Project Zero, Google’s security team, reverse-engineered iMessage to see how Apple improved it in its latest OS 14 releases. Specially, how it has gained new protections against zero-day attacks using BlastDoor, resliding of the shared cache, and exponential throttling.

One of the major changes in iOS 14 is the introduction of a new, tightly sandboxed “BlastDoor” service which is now responsible for almost all parsing of untrusted data in iMessages (for example, NSKeyedArchiver payloads). Furthermore, this service is written in Swift, a (mostly) memory safe language which makes it significantly harder to introduce classic memory corruption vulnerabilities into the code base.

Password Manager Bitwarden Adds Touch ID to Browser Extension

Password manager Bitwarden announced the addition of a couple of new features. One feature adds support for Touch ID and Windows Hello to its browser extensions.

Browser extensions will now be able to access this authentication inside the Desktop application.

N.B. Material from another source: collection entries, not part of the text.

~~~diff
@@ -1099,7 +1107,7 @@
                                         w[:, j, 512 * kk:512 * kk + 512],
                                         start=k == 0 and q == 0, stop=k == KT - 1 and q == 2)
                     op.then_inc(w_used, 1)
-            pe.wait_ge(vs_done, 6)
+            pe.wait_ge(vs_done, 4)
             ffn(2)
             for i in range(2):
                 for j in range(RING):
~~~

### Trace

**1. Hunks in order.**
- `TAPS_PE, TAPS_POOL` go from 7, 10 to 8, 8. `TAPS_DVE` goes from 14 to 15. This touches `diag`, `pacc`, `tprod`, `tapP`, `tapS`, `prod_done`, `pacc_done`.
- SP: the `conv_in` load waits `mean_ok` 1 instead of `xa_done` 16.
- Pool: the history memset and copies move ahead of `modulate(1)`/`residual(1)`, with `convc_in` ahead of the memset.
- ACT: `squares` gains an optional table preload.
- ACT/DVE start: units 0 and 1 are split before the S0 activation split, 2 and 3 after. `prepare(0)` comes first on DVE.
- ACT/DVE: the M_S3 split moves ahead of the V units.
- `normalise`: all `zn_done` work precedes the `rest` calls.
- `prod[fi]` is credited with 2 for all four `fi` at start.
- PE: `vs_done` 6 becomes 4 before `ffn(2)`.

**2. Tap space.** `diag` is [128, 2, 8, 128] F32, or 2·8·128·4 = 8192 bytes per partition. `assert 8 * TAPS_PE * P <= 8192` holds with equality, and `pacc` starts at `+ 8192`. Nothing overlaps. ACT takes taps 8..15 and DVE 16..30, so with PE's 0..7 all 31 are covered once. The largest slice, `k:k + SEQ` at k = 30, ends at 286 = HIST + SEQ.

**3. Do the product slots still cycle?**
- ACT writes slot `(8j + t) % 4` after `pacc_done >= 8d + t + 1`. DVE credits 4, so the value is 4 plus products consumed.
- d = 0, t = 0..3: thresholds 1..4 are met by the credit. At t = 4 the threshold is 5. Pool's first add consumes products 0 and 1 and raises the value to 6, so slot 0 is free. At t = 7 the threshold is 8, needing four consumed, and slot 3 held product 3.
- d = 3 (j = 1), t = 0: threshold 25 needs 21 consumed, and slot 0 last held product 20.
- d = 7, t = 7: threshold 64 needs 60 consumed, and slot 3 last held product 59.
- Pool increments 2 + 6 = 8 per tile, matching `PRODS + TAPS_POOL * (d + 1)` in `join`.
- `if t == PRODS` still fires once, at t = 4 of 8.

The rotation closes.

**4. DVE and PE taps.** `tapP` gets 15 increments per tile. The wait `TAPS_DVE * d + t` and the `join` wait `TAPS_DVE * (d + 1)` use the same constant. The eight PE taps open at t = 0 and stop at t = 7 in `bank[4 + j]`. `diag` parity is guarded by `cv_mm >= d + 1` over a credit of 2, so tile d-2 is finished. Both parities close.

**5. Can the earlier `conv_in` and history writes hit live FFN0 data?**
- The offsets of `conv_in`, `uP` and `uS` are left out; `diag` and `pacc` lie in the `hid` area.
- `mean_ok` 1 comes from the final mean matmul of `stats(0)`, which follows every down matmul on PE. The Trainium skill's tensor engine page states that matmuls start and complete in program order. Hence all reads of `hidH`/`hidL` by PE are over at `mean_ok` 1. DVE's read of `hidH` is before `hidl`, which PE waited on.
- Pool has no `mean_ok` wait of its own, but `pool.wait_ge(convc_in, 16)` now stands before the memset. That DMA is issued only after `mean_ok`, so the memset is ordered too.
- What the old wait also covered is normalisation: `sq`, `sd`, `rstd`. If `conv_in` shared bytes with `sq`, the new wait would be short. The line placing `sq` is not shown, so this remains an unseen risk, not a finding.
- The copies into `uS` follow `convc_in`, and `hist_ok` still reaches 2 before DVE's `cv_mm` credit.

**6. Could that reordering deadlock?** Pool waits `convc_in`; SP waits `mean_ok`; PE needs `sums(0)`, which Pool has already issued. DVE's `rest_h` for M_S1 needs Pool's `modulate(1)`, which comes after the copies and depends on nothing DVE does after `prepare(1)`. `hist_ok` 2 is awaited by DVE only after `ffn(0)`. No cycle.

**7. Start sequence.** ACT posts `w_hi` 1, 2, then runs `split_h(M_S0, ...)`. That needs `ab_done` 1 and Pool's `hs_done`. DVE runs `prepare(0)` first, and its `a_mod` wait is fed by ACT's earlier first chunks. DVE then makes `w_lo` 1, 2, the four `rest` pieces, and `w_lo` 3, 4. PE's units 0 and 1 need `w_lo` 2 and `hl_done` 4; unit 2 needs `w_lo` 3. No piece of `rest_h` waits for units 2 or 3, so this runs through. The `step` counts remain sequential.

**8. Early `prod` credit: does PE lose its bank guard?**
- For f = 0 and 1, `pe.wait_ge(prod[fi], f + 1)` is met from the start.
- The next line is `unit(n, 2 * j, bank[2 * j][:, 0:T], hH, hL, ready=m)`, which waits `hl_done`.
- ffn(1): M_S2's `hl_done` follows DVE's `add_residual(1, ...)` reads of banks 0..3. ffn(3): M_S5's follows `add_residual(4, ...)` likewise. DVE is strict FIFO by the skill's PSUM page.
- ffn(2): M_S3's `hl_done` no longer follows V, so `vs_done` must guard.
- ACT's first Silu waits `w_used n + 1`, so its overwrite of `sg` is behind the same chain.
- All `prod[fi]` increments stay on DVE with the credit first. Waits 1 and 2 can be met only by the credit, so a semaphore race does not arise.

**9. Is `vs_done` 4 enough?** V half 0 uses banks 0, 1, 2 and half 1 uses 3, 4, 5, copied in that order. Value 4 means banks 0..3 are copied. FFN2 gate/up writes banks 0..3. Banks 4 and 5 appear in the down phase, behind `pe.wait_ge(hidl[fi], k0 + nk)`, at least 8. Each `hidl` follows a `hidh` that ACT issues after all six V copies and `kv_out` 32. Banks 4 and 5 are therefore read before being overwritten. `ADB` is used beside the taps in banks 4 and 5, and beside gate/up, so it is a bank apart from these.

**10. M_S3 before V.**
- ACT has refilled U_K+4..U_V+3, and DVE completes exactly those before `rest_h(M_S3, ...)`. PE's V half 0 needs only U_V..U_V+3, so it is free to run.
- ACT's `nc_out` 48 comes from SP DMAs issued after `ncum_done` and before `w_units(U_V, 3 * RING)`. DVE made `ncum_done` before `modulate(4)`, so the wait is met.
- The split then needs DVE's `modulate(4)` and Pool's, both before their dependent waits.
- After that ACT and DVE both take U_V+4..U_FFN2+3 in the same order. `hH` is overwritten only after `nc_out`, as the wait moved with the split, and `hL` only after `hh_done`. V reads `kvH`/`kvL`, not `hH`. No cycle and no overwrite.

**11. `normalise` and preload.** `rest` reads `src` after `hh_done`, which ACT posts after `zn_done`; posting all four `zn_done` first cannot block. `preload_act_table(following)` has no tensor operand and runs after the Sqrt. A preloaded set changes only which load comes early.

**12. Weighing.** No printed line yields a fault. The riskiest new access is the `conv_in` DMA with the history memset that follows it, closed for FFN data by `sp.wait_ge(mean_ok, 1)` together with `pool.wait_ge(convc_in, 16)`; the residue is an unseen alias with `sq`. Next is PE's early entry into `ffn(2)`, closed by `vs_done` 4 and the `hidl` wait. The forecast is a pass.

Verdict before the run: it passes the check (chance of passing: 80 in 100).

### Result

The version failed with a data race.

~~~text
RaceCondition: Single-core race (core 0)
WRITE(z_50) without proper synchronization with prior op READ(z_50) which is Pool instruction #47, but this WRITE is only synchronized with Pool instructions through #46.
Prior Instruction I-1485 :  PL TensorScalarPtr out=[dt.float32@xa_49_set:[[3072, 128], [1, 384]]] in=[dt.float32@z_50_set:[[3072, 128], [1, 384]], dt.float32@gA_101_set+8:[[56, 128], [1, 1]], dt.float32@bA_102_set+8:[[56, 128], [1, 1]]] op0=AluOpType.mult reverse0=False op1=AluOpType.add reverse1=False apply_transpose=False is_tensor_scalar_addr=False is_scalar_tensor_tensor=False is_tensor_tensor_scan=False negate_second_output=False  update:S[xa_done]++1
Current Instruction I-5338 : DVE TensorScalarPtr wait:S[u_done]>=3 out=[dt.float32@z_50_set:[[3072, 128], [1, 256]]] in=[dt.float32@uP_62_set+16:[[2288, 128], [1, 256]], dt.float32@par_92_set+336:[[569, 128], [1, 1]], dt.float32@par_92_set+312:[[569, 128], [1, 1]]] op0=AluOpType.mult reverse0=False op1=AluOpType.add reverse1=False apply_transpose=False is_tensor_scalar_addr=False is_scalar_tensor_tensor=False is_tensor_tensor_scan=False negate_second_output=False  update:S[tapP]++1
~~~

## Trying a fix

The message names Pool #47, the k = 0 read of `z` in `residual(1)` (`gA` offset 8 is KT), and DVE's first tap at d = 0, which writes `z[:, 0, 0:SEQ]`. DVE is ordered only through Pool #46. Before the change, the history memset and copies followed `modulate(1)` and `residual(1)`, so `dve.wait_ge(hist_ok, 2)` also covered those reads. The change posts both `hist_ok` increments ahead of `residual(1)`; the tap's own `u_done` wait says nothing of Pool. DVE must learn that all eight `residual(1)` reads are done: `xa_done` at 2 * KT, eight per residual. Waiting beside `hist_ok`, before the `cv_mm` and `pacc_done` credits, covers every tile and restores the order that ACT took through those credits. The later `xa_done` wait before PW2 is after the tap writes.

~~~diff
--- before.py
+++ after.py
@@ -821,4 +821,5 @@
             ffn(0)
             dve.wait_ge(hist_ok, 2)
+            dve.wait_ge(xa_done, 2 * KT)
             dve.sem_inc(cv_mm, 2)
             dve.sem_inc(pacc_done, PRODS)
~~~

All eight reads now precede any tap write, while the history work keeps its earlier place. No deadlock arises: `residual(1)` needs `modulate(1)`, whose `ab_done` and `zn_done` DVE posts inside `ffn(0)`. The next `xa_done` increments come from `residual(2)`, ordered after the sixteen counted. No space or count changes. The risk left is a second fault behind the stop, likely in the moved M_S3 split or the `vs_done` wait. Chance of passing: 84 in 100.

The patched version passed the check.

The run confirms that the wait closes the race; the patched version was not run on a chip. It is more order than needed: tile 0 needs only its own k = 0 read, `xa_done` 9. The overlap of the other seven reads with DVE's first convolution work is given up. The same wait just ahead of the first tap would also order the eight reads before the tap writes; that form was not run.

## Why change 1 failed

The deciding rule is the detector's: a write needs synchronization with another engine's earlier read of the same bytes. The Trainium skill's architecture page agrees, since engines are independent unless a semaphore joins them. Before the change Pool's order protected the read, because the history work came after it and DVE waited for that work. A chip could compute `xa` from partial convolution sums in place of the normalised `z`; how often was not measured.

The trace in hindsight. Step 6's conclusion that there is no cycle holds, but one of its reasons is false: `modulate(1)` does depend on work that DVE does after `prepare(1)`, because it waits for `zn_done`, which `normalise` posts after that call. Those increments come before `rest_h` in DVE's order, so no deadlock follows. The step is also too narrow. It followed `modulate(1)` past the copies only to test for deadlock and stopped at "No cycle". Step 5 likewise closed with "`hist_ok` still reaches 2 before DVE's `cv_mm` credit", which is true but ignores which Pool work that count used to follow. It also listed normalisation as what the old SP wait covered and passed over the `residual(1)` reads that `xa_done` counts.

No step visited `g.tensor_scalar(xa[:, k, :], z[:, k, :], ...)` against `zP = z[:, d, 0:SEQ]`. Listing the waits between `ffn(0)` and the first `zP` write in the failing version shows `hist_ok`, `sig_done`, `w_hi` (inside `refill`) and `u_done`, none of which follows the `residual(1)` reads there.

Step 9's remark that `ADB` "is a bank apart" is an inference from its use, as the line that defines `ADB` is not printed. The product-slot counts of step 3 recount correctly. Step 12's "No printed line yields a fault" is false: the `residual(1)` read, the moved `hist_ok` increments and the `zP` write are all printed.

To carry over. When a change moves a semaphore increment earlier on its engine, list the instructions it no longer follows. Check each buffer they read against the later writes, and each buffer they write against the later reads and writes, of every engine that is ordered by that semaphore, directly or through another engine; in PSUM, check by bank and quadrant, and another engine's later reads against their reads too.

This allows a more streamlined integration with hardware that does not require a unique browser-level integration. Biometric authentication requires macOS users to download the Mac App Store version.

Buffer Overflow Bug Found in SUDO Dubbed ‘Baron Samedit’

Tracked as CVE-2021-3156, a heap overflow bug found in sudo and dubbed “Baron Samedit” has been found recently. It allows an unprivileged user to gain root privileges on a vulnerable machine using a default sudo configuration.

The vulnerability itself has been hiding in plain sight for nearly 10 years. It was introduced in July 2011 (commit 8255ed69) and affects all legacy versions from 1.8.2 to 1.8.31p2 and all stable versions from 1.9.0 to 1.9.5p1 in their default configuration.

2020-02-03: Looks like macOS is affected after all.